Почетный караул в блестящих панцирях, с мечами и алебардами, стоял в новом соборе на ступеньках лестницы, ведущей в залу капитула. Стража была поставлена магистратом, но не для встречи епископских послов, а в честь крестьянских военачальников и членов крестьянского военного совета, заседавших в зале капитула. Несмотря на стражу, любопытные устремились вверх по лестнице вслед за деканом и его спутниками. Но зал капитула не мог вместить всех желающих. Для послов были поставлены кресла у стола, за которым сидели крестьяне, и декан, не привыкший к верховой езде и страдавший от ее последствий, поспешил усесться поудобней. Любовь к жизненным удобствам, его слабость, нередко брала перевес над его мужеством.
Выражение добродушия сразу же исчезло с его лица, когда он очутился лицом к лицу с людьми, при одном упоминании о которых вся его кровь католика и дворянина закипала в нем ненавистью. Перед ним были двойные отступники: рыцари Ген фон Берлихинген и Флориан Гейер, — перешедшие в протестантство священники: тощий Деннер из Лейценброна, горячий Бернгард Бубенлебен из Мергентгейма, а также оба Мецлера, Ганс Флукс, Большой Лингарт, столяр Ганс Шнабель, предводитель бильдгаузенского отряда, оттенфингенский староста и казначей Кунц Байер, предводитель мергентгеймского отряда Ганс Кольбеншлаг, помощник Якоба Келя из Эйвельштадта, который вел собрание, и много других менее известных лиц. Спокойствие Флориана Гейера, изможденные от лишений и усталости лица деревенских священников, их горящие ненавистью глаза, решимость, написанная на лицах крестьян — грубых и угловатых, их проницательные взгляды и широкоплечие фигуры, — все это наполнило тревогой сердце соборного декана.
Резкий голос крестьянского предводителя среди внезапно водворившейся в зале тишины не дал декану как следует разобраться в своих впечатлениях. Якоб Кель, приземистый и коренастый человек, славился во всем франконском войске своею грубостью. У него был низкий сдавленный лоб — верный признак упорства. Эго упорство, побочный отпрыск силы воли, грубость и мощный голос снискали ему уважение среди крестьян. Он не стал церемониться с послами и, даже не удостоив рыцарей взглядом, отрывисто сказал:
— Ну, господин декан, выкладывайте, что там у вас. Только покороче. Возиться с вами нам недосуг.
— Я буду краток. Мне это нетрудно, — сказал, поднявшись, декан. — Мое одеяние говорит о моей миссии. Я несу мир. Когда в воскресение милосердия господня его преосвященство вознамерился выехать в город на открытие конгресса, мы в Мариенберге сочли нашим священным долгом предостеречь его об опасности, которой он, возможно, подвергался, но он возразил, что совесть его чиста и что он никогда не давал своим подданным даже малейшего повода к неудовольствию. Напротив, движимый милосердием, он по мере своих сил старался смягчить их тяготы.
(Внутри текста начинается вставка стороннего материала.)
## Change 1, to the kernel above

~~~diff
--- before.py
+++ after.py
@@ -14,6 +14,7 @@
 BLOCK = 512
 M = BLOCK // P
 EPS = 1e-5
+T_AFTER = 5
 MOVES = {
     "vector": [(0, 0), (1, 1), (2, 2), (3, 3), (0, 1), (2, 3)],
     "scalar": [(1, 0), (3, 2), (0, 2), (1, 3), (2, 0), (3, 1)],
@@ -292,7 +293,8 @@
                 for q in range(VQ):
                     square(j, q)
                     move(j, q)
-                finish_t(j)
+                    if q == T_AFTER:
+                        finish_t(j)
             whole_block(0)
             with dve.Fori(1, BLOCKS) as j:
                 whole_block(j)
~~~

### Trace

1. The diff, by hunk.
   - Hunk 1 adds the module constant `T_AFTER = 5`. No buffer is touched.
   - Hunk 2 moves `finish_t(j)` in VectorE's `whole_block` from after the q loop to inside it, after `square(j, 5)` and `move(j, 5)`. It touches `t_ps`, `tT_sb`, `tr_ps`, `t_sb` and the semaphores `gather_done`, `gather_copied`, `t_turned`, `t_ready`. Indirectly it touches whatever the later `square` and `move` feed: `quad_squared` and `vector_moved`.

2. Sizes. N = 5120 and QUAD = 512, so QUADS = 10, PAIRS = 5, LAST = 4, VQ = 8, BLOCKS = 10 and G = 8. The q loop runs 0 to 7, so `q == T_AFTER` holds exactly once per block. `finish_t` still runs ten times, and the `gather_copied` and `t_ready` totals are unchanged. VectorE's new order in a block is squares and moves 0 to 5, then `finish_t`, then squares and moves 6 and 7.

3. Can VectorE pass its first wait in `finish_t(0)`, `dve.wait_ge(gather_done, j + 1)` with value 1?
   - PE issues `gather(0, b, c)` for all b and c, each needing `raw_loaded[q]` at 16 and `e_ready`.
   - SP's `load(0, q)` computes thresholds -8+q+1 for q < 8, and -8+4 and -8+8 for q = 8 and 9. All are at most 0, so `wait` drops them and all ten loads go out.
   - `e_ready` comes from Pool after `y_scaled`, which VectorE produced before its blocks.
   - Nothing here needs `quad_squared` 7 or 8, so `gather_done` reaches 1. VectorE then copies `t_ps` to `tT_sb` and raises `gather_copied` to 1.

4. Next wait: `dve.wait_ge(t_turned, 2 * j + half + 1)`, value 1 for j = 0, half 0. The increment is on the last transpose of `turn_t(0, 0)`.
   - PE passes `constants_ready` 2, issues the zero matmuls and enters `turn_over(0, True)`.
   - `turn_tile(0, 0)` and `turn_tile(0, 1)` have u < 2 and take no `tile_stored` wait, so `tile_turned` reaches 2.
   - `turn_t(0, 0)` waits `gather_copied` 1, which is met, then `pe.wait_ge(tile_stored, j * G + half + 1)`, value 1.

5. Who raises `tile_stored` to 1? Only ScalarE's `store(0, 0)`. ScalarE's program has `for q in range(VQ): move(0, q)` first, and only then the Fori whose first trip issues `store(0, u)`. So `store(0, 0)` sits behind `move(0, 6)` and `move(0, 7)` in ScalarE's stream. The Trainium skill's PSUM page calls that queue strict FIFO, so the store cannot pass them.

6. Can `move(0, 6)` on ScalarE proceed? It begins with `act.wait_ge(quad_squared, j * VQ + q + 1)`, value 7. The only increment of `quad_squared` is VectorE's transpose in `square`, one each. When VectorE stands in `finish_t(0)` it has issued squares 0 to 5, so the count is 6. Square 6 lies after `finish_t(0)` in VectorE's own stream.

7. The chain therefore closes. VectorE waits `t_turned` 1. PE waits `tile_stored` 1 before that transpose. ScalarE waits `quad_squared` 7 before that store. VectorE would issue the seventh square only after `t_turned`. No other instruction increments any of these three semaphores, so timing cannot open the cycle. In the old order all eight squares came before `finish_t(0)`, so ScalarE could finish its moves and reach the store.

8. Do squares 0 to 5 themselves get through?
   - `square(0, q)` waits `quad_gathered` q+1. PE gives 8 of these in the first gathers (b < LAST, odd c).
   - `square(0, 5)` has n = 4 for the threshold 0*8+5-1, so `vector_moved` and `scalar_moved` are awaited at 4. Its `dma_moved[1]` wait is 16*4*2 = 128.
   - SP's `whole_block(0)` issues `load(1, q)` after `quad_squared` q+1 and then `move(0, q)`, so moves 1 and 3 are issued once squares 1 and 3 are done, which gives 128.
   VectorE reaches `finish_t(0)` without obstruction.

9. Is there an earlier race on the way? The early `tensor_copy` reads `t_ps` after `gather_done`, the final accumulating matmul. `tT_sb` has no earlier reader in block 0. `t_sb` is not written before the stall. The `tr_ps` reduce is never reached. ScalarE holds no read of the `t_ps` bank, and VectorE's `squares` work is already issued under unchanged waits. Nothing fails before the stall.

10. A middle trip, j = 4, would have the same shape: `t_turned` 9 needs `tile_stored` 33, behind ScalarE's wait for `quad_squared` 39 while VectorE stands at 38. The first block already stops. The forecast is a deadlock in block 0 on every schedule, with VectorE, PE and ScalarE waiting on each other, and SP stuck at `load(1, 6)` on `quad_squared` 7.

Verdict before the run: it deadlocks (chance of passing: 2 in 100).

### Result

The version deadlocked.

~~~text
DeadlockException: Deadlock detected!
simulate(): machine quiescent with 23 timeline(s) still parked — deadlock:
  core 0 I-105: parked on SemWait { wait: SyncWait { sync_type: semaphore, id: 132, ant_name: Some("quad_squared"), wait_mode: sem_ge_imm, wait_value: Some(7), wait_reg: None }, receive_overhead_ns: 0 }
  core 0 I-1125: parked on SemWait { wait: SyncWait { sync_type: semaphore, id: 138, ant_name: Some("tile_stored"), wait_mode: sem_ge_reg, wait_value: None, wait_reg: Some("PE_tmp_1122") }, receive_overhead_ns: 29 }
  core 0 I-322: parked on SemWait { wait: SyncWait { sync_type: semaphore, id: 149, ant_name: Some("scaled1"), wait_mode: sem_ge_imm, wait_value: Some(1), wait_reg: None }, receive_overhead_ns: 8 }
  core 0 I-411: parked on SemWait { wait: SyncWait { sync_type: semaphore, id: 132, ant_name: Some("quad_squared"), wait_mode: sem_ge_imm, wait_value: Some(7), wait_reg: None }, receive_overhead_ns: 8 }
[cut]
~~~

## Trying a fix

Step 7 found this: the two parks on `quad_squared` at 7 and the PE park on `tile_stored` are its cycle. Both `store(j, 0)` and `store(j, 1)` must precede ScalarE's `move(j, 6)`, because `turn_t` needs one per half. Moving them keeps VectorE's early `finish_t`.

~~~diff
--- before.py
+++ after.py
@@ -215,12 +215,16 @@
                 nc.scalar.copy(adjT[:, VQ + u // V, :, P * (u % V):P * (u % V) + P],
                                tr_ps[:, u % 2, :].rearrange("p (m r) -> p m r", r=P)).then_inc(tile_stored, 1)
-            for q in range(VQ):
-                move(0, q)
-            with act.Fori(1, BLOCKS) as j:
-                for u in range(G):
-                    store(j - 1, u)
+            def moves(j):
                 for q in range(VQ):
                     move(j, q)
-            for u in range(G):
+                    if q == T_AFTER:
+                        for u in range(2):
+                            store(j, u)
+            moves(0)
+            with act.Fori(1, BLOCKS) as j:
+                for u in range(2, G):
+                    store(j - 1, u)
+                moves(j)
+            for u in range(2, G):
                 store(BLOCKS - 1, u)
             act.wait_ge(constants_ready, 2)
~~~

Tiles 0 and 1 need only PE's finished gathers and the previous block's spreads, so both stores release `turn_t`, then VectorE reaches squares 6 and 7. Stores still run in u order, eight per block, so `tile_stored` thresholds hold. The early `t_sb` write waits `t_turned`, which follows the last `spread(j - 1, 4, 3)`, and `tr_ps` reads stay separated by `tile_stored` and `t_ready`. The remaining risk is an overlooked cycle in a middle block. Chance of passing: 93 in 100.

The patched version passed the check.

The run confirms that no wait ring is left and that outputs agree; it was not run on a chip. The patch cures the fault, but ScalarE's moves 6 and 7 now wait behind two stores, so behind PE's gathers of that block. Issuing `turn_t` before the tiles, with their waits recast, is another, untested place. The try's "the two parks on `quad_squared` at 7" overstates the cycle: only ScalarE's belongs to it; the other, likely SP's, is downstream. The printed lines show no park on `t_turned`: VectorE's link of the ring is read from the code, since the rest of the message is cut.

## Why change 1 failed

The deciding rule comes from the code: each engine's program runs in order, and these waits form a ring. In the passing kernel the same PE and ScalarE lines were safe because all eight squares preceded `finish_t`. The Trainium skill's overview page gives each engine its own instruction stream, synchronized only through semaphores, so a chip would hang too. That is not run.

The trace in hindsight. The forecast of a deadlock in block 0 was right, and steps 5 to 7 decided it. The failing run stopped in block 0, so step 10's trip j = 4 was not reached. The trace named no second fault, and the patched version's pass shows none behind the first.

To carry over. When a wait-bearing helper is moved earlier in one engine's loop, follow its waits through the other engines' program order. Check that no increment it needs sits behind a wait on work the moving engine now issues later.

— О-го-го! — раздался негодующий ропот, а Ганс Лемингер, цирюльник, закричал:
— Милосердие! Его милосердие мы испытываем всю жизнь на своей шкуре! Не выпусти мы его тогда из города, он давно бы принял все наши условия, и дело с концом!
— Попридержи-ка язык, сделай милость! — прикрикнул на него Якоб Кель, и декан фон Гуттенберг продолжал:
Это милосердие, христианское сострадание к вам, заблудшим овцам стада христова, и привело нас сюда. Мы стремимся к миру и согласию. Гарнизон замка нашей присноблагодатной девы Марии готов принять на свой страх «Двенадцать статей» в убеждении, что наш милостивый господин, епископ Конрад, даст на то свое соизволение. Но нам нужен некоторый срок, чтобы узнать, какова его воля. Если же в будущем воспоследует преобразование государственного строя, то и мы не останемся в стороне.
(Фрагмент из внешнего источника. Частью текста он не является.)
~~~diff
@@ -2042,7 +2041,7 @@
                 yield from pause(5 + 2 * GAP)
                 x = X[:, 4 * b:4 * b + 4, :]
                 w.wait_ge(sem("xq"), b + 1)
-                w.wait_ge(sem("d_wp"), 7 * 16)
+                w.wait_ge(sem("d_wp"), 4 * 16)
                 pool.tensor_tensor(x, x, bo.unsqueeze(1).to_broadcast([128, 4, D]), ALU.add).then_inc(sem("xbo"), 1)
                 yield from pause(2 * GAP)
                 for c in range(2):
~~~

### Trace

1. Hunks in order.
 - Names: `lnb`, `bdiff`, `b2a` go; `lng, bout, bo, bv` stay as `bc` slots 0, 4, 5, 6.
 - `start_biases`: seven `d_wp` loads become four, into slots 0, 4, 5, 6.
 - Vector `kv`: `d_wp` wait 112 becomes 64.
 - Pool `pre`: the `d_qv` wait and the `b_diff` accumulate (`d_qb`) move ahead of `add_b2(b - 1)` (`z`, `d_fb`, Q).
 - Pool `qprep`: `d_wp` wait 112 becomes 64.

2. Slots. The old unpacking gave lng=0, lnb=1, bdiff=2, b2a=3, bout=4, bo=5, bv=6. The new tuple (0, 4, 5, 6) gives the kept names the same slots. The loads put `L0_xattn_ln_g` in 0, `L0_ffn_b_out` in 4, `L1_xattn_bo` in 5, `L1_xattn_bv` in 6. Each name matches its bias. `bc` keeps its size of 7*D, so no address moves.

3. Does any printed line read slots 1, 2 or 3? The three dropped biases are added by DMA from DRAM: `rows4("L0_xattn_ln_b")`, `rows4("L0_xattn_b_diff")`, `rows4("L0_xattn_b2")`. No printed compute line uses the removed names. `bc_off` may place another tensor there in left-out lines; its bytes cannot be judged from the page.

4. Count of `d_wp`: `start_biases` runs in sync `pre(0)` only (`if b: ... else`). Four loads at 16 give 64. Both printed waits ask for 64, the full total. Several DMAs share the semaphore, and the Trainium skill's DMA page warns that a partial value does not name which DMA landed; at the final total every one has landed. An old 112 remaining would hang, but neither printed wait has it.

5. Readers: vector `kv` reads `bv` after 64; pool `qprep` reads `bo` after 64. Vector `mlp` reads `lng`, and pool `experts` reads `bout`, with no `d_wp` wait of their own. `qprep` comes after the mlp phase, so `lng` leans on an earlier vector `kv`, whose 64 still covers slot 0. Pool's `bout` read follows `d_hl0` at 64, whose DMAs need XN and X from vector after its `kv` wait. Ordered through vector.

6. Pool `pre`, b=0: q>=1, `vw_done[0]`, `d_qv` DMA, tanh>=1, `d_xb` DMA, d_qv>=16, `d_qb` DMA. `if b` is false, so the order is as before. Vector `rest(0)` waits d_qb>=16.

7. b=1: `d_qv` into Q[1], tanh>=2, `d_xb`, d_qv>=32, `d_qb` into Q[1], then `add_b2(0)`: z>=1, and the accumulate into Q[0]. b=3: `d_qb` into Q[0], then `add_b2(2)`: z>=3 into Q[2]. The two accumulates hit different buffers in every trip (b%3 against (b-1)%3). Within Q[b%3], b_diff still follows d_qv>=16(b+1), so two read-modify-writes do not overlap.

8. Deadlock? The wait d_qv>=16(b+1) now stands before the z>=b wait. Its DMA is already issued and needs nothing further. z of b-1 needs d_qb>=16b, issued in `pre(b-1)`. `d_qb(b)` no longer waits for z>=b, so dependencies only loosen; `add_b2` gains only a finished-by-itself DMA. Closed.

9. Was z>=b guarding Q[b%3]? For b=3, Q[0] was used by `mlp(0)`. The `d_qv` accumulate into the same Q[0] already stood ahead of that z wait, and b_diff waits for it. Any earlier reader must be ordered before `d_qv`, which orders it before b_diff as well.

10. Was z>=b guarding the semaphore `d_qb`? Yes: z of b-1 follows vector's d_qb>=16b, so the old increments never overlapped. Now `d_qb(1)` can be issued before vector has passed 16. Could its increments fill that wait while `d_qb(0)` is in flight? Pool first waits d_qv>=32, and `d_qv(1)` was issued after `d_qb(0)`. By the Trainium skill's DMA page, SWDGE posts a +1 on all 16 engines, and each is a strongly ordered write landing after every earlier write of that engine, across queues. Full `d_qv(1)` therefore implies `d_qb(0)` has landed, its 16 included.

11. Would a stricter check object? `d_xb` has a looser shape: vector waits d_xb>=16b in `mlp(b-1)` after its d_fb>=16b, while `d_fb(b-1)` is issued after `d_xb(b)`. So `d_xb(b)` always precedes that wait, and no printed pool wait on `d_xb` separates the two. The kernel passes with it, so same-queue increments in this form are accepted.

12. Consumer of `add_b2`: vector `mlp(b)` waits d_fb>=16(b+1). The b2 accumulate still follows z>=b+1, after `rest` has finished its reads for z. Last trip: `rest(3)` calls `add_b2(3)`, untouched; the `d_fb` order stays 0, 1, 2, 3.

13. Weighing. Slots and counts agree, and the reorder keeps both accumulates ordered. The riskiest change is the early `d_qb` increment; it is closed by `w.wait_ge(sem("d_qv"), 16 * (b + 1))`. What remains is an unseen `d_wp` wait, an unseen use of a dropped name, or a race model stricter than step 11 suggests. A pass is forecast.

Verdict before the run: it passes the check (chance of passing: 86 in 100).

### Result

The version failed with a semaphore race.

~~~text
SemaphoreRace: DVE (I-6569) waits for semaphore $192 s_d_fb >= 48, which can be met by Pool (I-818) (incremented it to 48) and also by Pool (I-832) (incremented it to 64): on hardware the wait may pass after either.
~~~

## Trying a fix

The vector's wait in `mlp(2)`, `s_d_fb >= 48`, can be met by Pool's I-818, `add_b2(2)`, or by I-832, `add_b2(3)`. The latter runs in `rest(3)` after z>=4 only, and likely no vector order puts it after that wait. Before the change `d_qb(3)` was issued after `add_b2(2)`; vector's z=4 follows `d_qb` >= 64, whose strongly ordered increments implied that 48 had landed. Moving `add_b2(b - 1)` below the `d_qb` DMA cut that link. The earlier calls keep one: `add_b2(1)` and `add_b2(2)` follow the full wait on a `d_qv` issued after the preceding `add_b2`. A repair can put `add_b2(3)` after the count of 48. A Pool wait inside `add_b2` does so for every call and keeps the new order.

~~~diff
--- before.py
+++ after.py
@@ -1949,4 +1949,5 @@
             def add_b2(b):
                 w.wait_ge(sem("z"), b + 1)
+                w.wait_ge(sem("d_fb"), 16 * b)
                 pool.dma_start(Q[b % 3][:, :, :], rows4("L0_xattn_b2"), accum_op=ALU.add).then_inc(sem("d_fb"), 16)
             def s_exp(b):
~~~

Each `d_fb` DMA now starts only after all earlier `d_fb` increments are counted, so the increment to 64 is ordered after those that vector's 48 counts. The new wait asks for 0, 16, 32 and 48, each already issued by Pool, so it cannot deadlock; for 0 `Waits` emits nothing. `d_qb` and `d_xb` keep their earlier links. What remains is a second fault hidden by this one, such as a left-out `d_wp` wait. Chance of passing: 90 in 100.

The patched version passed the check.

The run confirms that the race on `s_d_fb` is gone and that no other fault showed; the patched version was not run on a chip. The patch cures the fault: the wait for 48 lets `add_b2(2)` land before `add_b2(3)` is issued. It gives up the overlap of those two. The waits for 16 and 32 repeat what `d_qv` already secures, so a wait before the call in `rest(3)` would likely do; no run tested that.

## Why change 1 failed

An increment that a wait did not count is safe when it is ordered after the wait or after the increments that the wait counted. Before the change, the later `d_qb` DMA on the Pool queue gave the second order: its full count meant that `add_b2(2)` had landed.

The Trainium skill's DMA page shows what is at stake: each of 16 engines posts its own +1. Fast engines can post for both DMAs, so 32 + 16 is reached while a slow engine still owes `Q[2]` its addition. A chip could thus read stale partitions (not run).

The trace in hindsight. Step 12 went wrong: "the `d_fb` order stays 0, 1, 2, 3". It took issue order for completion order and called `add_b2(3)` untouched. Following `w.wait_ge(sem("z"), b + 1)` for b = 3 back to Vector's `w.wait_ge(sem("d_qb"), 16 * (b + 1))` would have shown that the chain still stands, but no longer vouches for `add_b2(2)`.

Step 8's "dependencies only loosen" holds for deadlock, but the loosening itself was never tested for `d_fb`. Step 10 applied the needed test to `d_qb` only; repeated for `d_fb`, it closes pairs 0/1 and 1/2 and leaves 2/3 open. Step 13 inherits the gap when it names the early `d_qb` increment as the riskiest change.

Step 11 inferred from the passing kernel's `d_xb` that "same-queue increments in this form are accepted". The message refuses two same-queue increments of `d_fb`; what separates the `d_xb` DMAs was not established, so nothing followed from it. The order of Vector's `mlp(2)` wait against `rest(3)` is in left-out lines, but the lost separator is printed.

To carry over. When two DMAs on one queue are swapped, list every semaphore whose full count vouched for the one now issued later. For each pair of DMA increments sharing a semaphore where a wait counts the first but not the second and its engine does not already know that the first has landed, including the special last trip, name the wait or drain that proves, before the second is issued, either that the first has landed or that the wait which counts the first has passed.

Ропот изумления прокатился по залу.
— Вижу лисий хвост! — шепнул Мецлер из Бретгейма своему соседу. Между тем декан, сияя добродушием, сел на свое место.
— Гляди на Флориана Гейера, как он теребит свои усы. Знаю я эту его повадку. Увидишь, как он наступит лисе на хвост.
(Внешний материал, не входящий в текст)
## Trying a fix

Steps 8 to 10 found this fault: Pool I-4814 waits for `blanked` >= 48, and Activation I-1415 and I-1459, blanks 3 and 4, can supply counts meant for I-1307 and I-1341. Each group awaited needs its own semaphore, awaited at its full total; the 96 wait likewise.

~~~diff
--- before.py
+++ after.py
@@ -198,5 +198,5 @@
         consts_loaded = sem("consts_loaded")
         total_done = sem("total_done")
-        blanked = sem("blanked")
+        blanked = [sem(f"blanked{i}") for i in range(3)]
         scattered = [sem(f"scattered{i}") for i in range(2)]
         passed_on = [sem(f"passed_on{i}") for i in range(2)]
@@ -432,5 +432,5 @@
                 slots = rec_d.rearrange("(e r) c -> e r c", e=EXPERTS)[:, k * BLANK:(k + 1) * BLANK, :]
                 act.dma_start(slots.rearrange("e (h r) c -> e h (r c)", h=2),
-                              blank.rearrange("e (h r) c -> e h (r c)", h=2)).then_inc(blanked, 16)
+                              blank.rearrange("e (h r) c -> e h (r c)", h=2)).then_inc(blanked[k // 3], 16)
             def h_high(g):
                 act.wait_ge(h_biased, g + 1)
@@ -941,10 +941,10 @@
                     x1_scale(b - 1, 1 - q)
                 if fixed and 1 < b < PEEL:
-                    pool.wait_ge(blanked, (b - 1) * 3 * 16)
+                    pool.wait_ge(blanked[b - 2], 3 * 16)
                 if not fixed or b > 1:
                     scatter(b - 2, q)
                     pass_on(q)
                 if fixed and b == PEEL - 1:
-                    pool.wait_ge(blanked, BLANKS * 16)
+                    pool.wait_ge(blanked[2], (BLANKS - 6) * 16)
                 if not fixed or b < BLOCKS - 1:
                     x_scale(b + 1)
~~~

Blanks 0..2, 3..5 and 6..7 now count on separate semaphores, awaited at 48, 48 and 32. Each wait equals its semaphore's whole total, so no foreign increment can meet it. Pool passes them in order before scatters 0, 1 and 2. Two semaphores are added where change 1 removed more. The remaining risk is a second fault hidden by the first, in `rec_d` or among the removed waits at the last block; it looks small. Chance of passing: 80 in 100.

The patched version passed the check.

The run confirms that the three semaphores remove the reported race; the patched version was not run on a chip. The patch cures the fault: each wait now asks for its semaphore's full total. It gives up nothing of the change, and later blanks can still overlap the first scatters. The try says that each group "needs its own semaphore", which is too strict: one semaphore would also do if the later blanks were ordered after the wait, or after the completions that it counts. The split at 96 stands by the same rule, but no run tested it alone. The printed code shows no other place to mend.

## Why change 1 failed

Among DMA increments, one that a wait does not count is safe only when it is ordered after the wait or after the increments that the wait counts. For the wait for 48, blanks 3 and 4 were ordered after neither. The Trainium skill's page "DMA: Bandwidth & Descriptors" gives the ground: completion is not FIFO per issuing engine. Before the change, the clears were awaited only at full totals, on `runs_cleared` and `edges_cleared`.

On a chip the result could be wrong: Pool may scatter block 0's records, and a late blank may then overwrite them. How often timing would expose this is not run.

— Полагаю, что условия следует принять, поскольку они нам выгодны, — заговорил Гец фон Берлихинген, только что усиленно убеждавший в чем-то Якоба Келя. — Если гарнизон Мариенберга присягнет «Двенадцати статьям», мы без кровопролития достигнем цели и замок станет надежным оплотом нашего дела.
— Таково и мое мнение, — поддержал его Кель и во всю мощь своих богатырских легких загремел: — Так примем условия, братья?